La différence de culture joue aussi : en Allemagne, l’opposition aux éoliennes est quasiment inexistante, ce qui n’est pas le cas en France, de sorte que les collectivités locales n’y rencontrent pratiquement pas d’obstacles pour s’y impliquer… 

Des trajectoires divergentes sur les énergies renouvelables

En France comme en Allemagne, cependant, des voix s’élèvent de plus en plus nombreuses pour accroître la coordination énergétique entre les deux pays.

Témoin, cette lettre ouverte signée, fin 2018, par une cinquantaine de députés du Bundestag et de l’Assemblée nationale, appelant leurs gouvernements à en finir avec cette double méprise : « La peur de devoir consommer de l’électricité produite par des centrales à charbon allemandes fait hésiter la France à enclencher la diminution de son parc nucléaire. A l’inverse, l’Allemagne craint qu’en actant la sortie rapide du charbon, elle soit contrainte d’importer de l’électricité issue des centrales nucléaires françaises, alors même que le pays a tourné le dos à cette énergie ».

Un manque de coordination « qui aboutit à une situation du tous perdants. La France est en passe de largement rater ses objectifs de transition énergétique sur les renouvelables et sur la réduction de sa consommation d’énergie. Quant à l’Allemagne, elle est très en retard sur la réduction de ses émissions de gaz à effet de serre. » (Libération, 24 novembre 2018).

Il n’en reste pas moins qu’en matière de coopération énergétique, un défi majeur, technique, mais aussi géopolitique, reste à relever : celui des réseaux de transports dédiés aux énergies renouvelables. 

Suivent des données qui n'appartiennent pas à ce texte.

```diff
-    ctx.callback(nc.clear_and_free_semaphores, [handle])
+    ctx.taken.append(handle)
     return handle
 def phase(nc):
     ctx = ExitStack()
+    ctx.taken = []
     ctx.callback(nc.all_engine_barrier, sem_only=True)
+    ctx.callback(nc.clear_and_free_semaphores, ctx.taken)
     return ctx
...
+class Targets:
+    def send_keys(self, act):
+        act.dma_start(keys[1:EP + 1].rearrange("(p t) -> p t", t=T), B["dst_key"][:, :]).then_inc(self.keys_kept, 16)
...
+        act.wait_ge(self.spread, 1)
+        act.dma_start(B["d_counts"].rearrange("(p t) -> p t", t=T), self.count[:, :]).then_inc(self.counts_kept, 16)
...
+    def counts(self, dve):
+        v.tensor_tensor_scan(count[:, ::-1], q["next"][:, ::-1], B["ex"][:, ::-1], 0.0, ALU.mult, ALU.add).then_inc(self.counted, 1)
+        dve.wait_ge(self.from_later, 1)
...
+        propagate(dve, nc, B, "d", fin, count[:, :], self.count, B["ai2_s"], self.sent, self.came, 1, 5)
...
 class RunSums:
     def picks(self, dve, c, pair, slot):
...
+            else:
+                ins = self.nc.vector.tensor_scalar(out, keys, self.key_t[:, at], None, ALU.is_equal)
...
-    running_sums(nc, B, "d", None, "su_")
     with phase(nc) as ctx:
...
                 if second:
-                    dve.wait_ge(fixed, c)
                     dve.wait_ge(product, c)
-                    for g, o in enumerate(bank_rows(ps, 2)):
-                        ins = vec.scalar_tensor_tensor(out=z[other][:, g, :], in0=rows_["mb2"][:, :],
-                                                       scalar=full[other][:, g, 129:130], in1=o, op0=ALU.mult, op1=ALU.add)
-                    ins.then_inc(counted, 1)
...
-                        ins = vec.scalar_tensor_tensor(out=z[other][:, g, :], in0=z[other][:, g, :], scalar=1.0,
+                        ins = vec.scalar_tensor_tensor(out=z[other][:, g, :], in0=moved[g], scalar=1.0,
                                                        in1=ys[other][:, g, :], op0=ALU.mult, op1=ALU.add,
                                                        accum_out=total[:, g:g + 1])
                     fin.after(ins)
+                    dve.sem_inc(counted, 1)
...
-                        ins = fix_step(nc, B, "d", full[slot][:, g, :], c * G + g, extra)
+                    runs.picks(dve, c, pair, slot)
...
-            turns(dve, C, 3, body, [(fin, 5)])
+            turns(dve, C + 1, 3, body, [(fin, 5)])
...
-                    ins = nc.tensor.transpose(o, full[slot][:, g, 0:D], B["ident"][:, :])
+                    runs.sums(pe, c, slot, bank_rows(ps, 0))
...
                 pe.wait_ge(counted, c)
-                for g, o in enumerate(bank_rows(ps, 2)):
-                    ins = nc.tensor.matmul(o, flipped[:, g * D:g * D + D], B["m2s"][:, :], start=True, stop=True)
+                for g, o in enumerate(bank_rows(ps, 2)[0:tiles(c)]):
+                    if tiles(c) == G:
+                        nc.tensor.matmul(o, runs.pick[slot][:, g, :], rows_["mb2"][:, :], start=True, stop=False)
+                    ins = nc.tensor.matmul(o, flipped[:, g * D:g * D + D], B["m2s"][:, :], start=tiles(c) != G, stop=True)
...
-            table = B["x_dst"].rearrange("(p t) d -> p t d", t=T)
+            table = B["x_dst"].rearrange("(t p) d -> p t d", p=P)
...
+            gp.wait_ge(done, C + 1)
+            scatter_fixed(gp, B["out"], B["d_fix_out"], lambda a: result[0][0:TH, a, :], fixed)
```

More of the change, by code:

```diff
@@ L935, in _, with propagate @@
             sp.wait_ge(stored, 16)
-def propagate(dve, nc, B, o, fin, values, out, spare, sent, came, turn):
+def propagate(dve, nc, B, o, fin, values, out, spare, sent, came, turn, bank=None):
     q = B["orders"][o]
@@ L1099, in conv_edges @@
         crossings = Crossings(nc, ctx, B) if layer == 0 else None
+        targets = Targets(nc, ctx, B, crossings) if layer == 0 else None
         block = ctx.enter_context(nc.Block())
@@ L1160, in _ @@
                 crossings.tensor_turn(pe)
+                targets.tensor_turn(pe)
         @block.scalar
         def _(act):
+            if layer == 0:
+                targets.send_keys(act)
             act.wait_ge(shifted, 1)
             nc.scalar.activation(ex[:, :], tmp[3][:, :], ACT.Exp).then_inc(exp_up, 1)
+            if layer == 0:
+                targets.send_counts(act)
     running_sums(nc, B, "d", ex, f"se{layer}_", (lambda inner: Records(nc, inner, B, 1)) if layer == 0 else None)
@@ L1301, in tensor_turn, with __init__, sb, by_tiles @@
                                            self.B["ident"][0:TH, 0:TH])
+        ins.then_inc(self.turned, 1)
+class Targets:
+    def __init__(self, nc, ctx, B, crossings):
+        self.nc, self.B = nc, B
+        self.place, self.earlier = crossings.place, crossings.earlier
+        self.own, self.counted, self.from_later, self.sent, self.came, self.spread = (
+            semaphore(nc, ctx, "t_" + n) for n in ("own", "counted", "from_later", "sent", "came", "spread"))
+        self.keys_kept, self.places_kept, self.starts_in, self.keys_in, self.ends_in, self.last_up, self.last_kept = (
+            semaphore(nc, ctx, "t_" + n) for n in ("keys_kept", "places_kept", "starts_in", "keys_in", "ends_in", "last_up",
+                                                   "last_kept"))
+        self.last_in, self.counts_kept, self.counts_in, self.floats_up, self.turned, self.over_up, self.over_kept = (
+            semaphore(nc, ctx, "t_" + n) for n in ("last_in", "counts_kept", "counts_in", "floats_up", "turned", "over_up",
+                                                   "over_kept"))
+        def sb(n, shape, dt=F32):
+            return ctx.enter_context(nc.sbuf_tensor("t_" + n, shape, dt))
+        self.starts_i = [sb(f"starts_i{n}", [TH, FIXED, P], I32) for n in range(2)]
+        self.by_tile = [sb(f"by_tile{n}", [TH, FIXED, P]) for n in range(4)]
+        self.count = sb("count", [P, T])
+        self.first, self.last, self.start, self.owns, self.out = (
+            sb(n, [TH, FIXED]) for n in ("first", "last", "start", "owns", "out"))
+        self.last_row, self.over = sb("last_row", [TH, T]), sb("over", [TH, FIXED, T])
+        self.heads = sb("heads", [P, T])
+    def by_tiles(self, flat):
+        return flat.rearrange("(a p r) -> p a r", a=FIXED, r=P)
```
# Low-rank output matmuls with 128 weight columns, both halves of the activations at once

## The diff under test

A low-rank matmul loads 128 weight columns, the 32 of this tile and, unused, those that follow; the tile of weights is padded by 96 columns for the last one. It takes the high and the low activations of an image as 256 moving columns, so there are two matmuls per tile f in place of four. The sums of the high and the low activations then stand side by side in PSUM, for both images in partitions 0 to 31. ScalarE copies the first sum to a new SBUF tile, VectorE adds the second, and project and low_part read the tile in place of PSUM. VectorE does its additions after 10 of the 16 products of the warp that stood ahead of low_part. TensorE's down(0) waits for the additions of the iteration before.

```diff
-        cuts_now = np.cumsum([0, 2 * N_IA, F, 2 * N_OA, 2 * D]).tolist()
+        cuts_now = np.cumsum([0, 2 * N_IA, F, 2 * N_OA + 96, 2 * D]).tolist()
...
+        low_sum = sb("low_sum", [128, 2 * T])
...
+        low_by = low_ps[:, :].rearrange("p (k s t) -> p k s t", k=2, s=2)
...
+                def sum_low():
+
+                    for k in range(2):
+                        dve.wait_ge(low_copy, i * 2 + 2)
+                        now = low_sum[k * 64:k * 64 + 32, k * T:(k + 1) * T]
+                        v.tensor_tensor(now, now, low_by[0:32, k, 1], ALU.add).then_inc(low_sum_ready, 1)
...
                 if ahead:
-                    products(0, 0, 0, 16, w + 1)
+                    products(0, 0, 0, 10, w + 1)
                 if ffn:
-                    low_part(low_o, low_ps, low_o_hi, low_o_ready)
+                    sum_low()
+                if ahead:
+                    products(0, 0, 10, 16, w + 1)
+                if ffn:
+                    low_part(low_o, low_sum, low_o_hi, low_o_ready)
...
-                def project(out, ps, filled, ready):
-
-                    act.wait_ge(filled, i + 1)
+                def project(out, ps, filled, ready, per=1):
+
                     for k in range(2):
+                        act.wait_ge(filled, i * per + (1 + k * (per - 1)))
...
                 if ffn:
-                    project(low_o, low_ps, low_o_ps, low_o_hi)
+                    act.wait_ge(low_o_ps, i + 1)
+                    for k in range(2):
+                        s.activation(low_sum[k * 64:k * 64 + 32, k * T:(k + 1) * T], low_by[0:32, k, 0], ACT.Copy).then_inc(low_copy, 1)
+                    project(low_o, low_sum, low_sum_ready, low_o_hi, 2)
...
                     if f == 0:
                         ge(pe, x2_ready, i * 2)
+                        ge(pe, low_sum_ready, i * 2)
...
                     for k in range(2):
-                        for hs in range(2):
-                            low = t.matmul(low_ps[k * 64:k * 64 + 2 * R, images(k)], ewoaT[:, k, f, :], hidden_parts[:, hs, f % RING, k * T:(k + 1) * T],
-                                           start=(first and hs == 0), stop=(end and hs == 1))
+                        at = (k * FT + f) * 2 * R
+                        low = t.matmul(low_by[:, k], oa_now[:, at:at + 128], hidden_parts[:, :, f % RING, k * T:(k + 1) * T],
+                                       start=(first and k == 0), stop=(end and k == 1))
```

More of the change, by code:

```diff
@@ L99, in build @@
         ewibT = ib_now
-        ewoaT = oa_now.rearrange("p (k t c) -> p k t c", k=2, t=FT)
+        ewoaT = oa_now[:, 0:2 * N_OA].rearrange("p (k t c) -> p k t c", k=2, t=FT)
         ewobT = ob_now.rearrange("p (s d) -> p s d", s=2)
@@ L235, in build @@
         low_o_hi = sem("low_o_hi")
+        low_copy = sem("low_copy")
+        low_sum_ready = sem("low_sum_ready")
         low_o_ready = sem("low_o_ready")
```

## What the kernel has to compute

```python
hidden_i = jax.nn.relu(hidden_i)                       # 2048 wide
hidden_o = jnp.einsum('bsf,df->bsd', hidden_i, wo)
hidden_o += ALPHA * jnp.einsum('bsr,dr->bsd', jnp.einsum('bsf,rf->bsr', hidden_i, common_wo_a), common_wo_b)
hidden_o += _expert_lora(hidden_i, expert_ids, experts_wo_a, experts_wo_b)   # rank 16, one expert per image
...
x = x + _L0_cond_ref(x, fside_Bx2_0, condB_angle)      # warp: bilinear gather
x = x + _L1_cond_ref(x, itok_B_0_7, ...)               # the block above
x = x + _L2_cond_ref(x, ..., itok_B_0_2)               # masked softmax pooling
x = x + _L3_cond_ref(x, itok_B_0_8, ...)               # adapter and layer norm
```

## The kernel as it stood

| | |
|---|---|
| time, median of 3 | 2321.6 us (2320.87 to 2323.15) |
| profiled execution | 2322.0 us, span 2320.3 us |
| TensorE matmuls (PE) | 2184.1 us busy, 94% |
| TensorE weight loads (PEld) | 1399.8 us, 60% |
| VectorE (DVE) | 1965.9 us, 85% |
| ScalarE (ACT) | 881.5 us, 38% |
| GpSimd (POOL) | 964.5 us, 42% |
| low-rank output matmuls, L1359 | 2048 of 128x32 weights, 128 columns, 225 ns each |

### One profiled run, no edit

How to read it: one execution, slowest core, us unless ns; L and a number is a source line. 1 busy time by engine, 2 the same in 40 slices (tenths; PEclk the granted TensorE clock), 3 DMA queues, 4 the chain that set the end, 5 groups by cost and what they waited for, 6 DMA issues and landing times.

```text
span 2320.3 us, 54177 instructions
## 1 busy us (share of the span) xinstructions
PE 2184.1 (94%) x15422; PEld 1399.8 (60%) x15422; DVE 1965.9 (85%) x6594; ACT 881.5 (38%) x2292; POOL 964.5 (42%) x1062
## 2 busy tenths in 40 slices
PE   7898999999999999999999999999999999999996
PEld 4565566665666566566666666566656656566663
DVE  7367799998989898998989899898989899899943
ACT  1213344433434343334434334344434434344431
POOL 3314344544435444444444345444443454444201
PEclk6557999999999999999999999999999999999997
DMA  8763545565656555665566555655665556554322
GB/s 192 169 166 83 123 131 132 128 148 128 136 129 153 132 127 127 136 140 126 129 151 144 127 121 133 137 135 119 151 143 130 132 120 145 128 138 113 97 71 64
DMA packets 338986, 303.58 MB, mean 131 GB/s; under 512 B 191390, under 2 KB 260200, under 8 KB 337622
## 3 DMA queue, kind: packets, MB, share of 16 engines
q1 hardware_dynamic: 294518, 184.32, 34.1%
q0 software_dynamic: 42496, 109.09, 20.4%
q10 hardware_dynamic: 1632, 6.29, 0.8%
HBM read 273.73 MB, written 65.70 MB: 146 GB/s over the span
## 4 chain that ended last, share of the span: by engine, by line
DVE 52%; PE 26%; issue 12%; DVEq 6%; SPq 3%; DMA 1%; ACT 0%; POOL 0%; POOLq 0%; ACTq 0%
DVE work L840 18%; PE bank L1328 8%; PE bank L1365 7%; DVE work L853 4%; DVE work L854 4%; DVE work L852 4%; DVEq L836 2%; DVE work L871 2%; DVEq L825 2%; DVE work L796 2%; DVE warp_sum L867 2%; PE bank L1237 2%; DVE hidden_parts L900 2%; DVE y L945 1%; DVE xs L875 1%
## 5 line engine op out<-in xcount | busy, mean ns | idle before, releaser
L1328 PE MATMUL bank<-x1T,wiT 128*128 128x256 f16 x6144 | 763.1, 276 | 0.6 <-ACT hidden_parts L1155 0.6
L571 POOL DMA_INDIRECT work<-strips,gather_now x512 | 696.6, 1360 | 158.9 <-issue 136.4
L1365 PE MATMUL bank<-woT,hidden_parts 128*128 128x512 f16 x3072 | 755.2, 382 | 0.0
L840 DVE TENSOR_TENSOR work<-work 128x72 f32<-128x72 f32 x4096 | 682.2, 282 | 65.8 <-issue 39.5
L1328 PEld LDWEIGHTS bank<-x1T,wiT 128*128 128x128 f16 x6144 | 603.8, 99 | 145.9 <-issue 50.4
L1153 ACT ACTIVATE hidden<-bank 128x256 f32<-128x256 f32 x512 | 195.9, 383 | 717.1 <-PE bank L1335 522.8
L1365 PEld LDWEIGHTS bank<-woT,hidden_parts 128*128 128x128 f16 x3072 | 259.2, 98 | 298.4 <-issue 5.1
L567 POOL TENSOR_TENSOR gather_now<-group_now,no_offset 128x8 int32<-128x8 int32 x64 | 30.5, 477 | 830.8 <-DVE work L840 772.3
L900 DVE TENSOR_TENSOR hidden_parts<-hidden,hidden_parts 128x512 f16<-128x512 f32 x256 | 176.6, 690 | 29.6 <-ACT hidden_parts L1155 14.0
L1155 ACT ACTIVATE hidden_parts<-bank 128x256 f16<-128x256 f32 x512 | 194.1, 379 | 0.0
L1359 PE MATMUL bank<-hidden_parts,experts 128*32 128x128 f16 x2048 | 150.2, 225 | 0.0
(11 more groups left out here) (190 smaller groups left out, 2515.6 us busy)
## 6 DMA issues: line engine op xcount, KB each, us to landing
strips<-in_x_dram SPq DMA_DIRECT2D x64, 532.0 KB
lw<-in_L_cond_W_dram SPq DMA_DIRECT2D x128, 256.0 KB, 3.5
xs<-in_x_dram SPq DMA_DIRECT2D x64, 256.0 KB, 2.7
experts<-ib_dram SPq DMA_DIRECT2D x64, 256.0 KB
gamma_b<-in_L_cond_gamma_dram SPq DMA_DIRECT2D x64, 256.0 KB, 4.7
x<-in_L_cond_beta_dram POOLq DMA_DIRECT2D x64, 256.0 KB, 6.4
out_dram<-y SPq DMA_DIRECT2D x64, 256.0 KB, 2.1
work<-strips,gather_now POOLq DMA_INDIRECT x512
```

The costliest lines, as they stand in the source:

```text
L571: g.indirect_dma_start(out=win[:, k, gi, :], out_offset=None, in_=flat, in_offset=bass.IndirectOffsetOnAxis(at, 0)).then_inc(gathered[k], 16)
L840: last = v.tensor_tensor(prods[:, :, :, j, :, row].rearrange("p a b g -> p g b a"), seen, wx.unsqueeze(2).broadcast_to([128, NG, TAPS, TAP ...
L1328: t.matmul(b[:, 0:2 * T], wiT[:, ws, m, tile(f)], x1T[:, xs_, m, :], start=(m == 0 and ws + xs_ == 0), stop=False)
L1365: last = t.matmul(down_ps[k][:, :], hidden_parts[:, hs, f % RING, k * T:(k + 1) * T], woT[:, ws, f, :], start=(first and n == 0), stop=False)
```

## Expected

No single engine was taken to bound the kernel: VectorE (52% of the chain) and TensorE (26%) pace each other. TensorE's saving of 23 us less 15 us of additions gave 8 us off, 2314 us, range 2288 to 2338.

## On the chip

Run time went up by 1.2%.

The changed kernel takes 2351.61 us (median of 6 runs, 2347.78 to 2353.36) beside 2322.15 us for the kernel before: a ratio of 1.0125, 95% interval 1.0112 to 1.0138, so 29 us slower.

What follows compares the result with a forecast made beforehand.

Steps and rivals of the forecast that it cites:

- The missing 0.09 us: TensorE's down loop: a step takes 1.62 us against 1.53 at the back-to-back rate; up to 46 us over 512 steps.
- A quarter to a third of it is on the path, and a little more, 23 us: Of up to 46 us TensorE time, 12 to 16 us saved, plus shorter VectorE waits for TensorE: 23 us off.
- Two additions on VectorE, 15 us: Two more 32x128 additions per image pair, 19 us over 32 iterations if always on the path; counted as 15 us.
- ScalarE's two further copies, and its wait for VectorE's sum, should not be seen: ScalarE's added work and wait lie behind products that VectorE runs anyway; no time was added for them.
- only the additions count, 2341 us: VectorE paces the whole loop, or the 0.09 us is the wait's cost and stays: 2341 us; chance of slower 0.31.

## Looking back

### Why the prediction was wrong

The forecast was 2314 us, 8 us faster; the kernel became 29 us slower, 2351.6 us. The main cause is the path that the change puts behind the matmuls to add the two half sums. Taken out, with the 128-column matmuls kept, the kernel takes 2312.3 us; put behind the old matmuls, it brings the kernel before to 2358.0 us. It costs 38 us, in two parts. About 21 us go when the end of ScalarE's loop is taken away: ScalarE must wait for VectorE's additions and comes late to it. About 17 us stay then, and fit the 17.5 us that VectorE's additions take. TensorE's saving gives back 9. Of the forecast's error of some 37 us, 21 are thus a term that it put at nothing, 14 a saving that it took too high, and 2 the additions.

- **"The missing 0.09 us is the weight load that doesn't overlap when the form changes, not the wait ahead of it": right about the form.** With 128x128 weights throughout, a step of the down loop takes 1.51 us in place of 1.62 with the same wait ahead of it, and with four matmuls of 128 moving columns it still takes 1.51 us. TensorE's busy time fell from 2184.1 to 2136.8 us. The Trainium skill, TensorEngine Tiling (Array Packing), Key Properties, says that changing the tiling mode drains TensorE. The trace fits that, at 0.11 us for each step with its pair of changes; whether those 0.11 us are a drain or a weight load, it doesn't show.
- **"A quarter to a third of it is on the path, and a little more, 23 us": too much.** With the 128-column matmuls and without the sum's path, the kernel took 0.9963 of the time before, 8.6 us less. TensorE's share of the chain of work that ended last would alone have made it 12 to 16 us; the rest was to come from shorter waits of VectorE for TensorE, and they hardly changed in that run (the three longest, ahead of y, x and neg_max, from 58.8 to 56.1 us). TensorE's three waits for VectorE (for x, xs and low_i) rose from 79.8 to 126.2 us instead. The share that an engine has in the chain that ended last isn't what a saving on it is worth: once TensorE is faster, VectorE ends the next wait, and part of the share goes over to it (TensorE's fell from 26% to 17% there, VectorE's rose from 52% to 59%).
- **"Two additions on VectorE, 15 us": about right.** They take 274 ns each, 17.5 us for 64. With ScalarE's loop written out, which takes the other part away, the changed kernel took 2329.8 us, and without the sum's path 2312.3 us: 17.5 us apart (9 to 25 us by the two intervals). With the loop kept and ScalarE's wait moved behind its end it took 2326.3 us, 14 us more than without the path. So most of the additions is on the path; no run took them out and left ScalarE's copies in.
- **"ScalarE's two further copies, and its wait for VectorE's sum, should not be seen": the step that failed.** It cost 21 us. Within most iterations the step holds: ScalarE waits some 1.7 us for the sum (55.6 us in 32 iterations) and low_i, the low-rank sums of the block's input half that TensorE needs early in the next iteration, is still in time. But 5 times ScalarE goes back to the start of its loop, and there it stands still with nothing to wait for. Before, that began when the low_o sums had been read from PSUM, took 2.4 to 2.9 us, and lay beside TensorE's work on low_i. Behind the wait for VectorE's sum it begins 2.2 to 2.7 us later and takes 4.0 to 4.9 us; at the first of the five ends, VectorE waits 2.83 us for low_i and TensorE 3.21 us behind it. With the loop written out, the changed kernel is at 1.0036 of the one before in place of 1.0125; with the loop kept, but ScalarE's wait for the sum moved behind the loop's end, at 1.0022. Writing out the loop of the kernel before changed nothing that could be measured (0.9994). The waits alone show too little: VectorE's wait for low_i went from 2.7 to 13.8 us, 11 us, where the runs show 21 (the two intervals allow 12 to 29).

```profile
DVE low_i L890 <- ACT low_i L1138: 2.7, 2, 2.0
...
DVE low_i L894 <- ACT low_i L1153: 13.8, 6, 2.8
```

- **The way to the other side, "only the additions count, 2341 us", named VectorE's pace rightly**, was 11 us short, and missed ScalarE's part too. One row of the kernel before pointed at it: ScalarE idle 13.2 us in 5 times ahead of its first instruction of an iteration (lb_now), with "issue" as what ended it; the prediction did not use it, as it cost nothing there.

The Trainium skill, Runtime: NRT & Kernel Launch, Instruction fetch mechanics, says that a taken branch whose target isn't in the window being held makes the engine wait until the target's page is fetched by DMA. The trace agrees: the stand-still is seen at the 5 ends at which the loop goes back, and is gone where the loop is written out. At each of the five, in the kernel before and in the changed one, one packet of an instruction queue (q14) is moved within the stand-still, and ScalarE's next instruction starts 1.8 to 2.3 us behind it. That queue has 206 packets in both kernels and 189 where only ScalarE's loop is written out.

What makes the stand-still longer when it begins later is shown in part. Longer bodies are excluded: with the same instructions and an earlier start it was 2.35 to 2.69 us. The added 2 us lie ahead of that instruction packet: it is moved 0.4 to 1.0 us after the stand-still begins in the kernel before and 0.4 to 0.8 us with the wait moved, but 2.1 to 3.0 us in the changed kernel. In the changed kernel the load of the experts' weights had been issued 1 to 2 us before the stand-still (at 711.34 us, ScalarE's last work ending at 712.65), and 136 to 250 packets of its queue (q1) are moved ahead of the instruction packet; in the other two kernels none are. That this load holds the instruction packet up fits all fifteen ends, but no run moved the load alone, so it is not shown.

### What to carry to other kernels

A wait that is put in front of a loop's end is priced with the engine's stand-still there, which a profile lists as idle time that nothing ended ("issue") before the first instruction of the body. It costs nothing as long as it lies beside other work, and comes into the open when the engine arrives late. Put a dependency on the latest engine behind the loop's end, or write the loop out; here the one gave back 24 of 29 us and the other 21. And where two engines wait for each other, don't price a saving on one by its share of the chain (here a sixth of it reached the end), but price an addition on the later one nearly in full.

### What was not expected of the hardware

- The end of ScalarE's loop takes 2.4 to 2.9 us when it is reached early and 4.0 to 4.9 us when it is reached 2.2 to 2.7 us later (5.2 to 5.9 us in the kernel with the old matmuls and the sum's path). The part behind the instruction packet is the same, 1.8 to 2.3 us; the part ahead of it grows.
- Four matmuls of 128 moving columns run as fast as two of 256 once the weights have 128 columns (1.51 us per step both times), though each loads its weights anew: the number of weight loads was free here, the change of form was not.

Défi technique ? Disponible sur Diploweb, l’étude réalisée l’an dernier par le Magistère de Relations Internationales et Action à l’Etranger (M.R.I.A.E.) de Paris 1 Panthéon-Sorbonne résume excellemment ce que signifie le passage d’une énergie de stock à une énergie de flux : « Le stockage de l’énergie n’étant plus possible, il faut penser un circuit à flux tendu, où la production répond instantanément à la consommation. Or, comme dans le schéma actuel, tous les pays consommateurs ne pourront pas produire de l’énergie, par manque de ressource (ensoleillement, vent, débit d’eau), les modes de production devront alors se compenser mutuellement, selon les conditions climatiques locales. De cette nécessité naît un nouveau type de réseau : le supergrid. […] Son objectif est de relier, au moins à une échelle régionale, tous les points de production énergétique avec tous les points de consommation… » 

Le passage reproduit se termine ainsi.